Part of the issue with the cyber realm is the difficulty in conceptualizing it in a way that is meaningful and understandable to the broader public. It’s everywhere but everyone’s experience of it is completely unique. With that in mind, the following line from Peter W Singer discussing Fred Kaplan’s new book ‘Dark Territory: The Secret History of Cyber War‘ is particularly interesting:
…leaders in Washington are having a hard time accepting a simple fact — that while the Internet may have been created by a United States government research program, it is no longer under American government control, or even American in its makeup.
The internet has moved from an American majority to a non-American majority place. There are two issues with this worth noting.
Surely there are rules (Images from 1983 classic hacker film ‘War Games’)

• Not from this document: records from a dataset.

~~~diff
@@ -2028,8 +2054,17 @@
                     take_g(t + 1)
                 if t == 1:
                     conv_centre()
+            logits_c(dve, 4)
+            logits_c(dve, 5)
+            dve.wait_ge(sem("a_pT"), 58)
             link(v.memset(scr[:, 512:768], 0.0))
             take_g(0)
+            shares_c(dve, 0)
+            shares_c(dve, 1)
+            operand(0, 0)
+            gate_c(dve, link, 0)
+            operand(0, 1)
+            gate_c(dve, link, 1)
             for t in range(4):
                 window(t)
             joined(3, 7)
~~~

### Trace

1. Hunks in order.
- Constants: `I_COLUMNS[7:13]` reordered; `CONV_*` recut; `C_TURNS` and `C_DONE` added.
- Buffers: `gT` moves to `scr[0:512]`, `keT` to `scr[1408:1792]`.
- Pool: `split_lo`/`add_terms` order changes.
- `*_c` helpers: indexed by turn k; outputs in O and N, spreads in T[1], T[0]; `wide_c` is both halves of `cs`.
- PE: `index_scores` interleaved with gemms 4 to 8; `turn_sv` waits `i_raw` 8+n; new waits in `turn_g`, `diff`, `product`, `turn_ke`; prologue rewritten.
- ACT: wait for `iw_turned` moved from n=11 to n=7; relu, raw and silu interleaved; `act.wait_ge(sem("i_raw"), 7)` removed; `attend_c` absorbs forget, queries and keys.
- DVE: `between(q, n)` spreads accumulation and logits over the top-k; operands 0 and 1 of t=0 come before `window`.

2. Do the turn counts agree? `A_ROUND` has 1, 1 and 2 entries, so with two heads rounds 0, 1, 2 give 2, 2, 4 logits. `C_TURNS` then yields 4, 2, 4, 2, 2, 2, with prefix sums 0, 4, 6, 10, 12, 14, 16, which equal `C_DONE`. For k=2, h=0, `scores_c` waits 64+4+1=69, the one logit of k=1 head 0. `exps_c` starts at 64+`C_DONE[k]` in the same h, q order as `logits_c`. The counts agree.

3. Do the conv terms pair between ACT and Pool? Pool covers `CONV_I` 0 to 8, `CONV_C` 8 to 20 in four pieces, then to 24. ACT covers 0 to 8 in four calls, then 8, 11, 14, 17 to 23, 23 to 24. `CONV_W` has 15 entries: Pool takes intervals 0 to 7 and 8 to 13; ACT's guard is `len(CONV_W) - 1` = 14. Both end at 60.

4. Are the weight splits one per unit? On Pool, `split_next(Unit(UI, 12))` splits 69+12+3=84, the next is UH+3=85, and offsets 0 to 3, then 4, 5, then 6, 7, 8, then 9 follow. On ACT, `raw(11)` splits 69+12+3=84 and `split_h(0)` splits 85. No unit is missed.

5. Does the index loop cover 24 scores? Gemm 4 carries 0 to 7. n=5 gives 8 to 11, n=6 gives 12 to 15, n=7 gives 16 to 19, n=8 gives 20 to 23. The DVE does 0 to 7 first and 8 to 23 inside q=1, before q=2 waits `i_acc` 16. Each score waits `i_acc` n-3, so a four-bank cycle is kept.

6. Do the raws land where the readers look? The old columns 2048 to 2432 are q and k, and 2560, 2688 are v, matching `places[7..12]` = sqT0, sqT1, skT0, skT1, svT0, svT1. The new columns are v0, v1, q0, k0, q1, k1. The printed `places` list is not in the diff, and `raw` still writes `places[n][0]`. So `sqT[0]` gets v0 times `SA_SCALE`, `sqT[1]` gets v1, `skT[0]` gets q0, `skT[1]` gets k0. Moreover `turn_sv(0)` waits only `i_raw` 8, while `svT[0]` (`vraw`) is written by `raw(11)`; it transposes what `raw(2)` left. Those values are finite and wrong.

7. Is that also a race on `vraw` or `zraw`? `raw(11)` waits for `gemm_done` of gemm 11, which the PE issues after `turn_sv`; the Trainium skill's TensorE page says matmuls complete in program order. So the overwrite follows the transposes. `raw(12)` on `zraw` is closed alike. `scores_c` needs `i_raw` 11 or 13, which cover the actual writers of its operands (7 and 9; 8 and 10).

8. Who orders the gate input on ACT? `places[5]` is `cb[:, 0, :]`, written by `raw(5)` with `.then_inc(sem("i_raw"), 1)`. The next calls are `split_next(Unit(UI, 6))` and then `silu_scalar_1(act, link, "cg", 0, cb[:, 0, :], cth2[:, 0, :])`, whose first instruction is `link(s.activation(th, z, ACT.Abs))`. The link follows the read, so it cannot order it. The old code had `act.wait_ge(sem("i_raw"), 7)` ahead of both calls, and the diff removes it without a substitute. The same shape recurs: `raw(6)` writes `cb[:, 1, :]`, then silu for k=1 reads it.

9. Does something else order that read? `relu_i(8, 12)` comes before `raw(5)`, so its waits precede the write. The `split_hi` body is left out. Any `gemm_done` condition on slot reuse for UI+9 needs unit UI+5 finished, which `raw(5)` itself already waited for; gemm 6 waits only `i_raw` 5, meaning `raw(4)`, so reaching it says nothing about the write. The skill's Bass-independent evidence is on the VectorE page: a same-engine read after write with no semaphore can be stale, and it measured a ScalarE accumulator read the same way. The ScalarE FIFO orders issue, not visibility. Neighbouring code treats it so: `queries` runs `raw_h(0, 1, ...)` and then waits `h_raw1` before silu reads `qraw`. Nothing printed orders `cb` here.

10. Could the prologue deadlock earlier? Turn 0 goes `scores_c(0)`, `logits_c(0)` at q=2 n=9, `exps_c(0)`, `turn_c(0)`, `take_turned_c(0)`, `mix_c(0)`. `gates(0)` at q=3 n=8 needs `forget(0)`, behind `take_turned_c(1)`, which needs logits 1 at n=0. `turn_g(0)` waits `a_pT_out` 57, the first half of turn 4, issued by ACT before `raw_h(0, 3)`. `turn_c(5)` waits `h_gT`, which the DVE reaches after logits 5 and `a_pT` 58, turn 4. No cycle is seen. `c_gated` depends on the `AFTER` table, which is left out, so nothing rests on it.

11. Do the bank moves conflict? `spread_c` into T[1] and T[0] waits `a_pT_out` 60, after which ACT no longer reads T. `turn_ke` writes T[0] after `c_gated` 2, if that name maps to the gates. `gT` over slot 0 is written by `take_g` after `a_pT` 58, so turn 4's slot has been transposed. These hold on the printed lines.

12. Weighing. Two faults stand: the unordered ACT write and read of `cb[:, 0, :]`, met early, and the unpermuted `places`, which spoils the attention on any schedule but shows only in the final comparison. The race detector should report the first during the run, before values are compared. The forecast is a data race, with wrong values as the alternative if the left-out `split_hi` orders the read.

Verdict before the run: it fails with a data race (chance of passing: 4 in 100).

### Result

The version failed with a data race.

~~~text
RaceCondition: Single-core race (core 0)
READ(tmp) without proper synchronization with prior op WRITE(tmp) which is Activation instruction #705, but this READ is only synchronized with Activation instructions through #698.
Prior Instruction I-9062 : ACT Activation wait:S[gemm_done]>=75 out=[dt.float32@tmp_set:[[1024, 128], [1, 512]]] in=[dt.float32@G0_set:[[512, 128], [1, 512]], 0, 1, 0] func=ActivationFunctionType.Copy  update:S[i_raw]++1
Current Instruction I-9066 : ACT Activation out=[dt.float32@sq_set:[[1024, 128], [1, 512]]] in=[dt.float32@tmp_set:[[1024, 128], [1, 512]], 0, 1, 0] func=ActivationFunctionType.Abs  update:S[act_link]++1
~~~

One, I think is what I call the Fallacy of Fair Play that has dogged the thinking of US businesses and organizations on the internet. Because the internet was created in the US there is an assumption that US values, derived from courts and law, are its natural operating environment. The truth is US values no longer predominate. In fact, the understanding of the internet is very different depending on where you are on the globe.

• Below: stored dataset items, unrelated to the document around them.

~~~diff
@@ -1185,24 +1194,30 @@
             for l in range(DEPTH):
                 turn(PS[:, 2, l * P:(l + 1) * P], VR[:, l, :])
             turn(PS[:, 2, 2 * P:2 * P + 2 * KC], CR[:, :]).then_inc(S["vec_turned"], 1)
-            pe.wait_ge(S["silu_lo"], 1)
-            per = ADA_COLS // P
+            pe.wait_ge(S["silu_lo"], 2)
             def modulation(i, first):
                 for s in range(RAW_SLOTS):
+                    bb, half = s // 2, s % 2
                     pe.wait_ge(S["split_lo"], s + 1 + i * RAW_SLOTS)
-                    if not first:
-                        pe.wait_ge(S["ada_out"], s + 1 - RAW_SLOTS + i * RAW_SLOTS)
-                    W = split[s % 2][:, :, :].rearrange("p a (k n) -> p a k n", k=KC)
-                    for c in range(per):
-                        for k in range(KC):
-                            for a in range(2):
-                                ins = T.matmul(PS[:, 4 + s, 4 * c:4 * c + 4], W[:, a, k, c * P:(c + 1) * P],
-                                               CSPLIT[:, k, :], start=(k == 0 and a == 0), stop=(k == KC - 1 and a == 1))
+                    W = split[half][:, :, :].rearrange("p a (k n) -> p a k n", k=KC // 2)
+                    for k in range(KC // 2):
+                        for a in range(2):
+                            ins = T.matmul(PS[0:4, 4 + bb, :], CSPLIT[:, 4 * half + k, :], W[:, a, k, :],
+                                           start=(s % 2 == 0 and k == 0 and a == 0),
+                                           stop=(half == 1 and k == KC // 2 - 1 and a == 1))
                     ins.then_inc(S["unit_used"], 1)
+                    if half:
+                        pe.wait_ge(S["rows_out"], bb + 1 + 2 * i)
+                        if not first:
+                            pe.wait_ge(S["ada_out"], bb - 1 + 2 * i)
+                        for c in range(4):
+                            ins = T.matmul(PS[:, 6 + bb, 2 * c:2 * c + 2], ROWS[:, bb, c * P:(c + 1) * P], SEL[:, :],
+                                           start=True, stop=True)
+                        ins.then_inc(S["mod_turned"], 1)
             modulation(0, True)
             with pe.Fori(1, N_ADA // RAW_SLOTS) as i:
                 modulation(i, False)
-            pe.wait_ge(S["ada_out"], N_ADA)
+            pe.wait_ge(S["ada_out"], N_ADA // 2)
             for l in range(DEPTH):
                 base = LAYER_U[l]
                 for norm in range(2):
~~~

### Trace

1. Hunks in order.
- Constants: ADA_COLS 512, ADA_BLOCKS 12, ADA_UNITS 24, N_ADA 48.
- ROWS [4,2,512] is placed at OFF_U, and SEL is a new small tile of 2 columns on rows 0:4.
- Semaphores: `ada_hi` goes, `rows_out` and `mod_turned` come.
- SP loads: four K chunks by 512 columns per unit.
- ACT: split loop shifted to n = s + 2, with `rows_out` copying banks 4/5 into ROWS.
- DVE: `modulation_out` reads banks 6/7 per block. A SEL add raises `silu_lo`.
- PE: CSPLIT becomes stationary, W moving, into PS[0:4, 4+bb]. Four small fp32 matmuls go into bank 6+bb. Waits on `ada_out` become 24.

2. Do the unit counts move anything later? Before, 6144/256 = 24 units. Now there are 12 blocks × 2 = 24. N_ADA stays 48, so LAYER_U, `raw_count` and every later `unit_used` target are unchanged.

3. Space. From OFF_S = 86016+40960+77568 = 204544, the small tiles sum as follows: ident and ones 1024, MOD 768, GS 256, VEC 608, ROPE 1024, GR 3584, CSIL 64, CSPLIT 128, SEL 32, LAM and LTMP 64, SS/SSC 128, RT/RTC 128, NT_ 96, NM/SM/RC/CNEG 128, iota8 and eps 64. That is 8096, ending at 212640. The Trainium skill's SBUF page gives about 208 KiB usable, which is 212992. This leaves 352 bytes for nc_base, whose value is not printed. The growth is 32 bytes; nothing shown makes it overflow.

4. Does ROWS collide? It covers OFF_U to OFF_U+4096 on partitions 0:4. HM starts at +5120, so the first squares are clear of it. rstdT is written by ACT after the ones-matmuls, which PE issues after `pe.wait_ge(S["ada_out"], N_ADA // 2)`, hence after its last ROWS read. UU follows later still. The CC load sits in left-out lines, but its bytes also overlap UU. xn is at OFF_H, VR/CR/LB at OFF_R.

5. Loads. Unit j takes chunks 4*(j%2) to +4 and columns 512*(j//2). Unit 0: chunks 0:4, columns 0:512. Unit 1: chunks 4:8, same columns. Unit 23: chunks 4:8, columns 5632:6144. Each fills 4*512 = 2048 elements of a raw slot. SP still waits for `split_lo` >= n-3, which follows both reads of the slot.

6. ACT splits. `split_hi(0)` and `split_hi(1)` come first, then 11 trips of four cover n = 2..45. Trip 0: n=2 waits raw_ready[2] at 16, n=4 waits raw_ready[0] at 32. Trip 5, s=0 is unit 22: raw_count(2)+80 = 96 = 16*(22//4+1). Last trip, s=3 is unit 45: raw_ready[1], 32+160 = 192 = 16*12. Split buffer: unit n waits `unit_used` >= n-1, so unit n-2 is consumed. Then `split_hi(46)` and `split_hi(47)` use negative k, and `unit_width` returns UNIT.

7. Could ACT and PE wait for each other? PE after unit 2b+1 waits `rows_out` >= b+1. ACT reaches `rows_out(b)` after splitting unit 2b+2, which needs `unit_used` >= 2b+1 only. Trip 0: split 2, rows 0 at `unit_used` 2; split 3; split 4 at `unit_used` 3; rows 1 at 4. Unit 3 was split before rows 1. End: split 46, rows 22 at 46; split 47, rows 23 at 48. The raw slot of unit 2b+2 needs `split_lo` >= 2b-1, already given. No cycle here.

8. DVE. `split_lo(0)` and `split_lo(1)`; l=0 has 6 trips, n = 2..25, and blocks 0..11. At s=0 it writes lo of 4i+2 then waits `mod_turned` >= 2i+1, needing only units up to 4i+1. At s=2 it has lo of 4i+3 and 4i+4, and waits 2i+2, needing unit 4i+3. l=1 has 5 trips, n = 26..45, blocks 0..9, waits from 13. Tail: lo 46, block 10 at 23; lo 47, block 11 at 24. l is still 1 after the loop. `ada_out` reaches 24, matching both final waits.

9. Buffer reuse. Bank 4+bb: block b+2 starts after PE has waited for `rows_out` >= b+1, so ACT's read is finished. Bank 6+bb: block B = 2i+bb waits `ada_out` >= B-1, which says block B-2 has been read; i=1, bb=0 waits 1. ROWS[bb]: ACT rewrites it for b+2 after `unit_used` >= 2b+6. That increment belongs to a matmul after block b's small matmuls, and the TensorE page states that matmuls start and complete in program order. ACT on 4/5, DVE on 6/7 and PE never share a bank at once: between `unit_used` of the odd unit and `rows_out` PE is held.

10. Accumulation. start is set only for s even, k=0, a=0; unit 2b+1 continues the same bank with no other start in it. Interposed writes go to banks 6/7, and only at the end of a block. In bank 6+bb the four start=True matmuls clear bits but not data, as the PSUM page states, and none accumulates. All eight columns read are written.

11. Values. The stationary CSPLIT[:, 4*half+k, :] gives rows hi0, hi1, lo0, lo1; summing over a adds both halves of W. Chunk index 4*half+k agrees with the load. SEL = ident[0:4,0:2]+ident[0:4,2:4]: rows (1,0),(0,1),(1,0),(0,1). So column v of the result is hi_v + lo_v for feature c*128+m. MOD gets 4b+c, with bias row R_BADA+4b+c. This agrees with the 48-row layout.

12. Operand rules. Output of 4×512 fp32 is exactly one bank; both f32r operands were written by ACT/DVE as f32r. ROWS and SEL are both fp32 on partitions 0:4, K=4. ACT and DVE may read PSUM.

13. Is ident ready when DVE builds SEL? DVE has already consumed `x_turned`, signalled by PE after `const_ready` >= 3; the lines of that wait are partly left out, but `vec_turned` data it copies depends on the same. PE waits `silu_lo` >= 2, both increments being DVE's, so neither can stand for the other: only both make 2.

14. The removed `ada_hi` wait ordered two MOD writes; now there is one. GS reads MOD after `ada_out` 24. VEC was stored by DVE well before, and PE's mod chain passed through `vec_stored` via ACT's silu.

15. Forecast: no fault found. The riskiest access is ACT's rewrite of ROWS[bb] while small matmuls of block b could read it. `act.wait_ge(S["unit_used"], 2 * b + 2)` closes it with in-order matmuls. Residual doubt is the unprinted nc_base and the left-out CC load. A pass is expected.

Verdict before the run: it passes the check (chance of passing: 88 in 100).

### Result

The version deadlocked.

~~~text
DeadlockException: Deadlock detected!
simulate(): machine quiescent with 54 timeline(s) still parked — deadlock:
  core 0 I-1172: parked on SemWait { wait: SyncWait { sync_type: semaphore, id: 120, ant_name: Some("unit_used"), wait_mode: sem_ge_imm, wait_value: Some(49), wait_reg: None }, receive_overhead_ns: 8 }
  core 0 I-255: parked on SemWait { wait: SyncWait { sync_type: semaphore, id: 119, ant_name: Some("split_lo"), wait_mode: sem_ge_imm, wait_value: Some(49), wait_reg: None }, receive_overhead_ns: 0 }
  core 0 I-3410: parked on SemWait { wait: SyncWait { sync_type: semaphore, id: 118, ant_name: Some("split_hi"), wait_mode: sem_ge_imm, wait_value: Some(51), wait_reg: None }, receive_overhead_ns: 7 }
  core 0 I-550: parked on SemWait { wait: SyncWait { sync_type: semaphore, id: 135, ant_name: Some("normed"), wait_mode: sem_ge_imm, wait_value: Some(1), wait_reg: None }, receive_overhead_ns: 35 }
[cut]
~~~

I would compare it to how kids often understand a technology’s application in a new way from the older generation’s intentions for the technology’s use. Nations like Russia, Iran and China may have initially seen the internet as a Made-in-the-USA threat to their domestic power structure. Over time, these same nations have come to see blind spots in the America’s use of the internet – the openness, the ease of accessibility, the expectation of transparency. All of it can be subverted and exploited from outside. In addition to the spoofed emails used in APTs, there are social cyber attacks, viral news manipulation, etc.
For those of us who remember the 1980s, when the computer-to-computer communication was popularised in films such as War Games (referenced, apparently in the Kaplan’s book), the internet also spawned its own sub-culture: conspiracy theory, RPGs, sci-fi, libertarianism, the hacker ethos, and if I recall: talk of the Illuminati and the Church of the Sub-Genius. Being a wild land that knew no distances, but brought likeminded strangers together, there were shared codes of conduct that simply emerged, drawn from the other cultures, including gaming, that many early internet users knew.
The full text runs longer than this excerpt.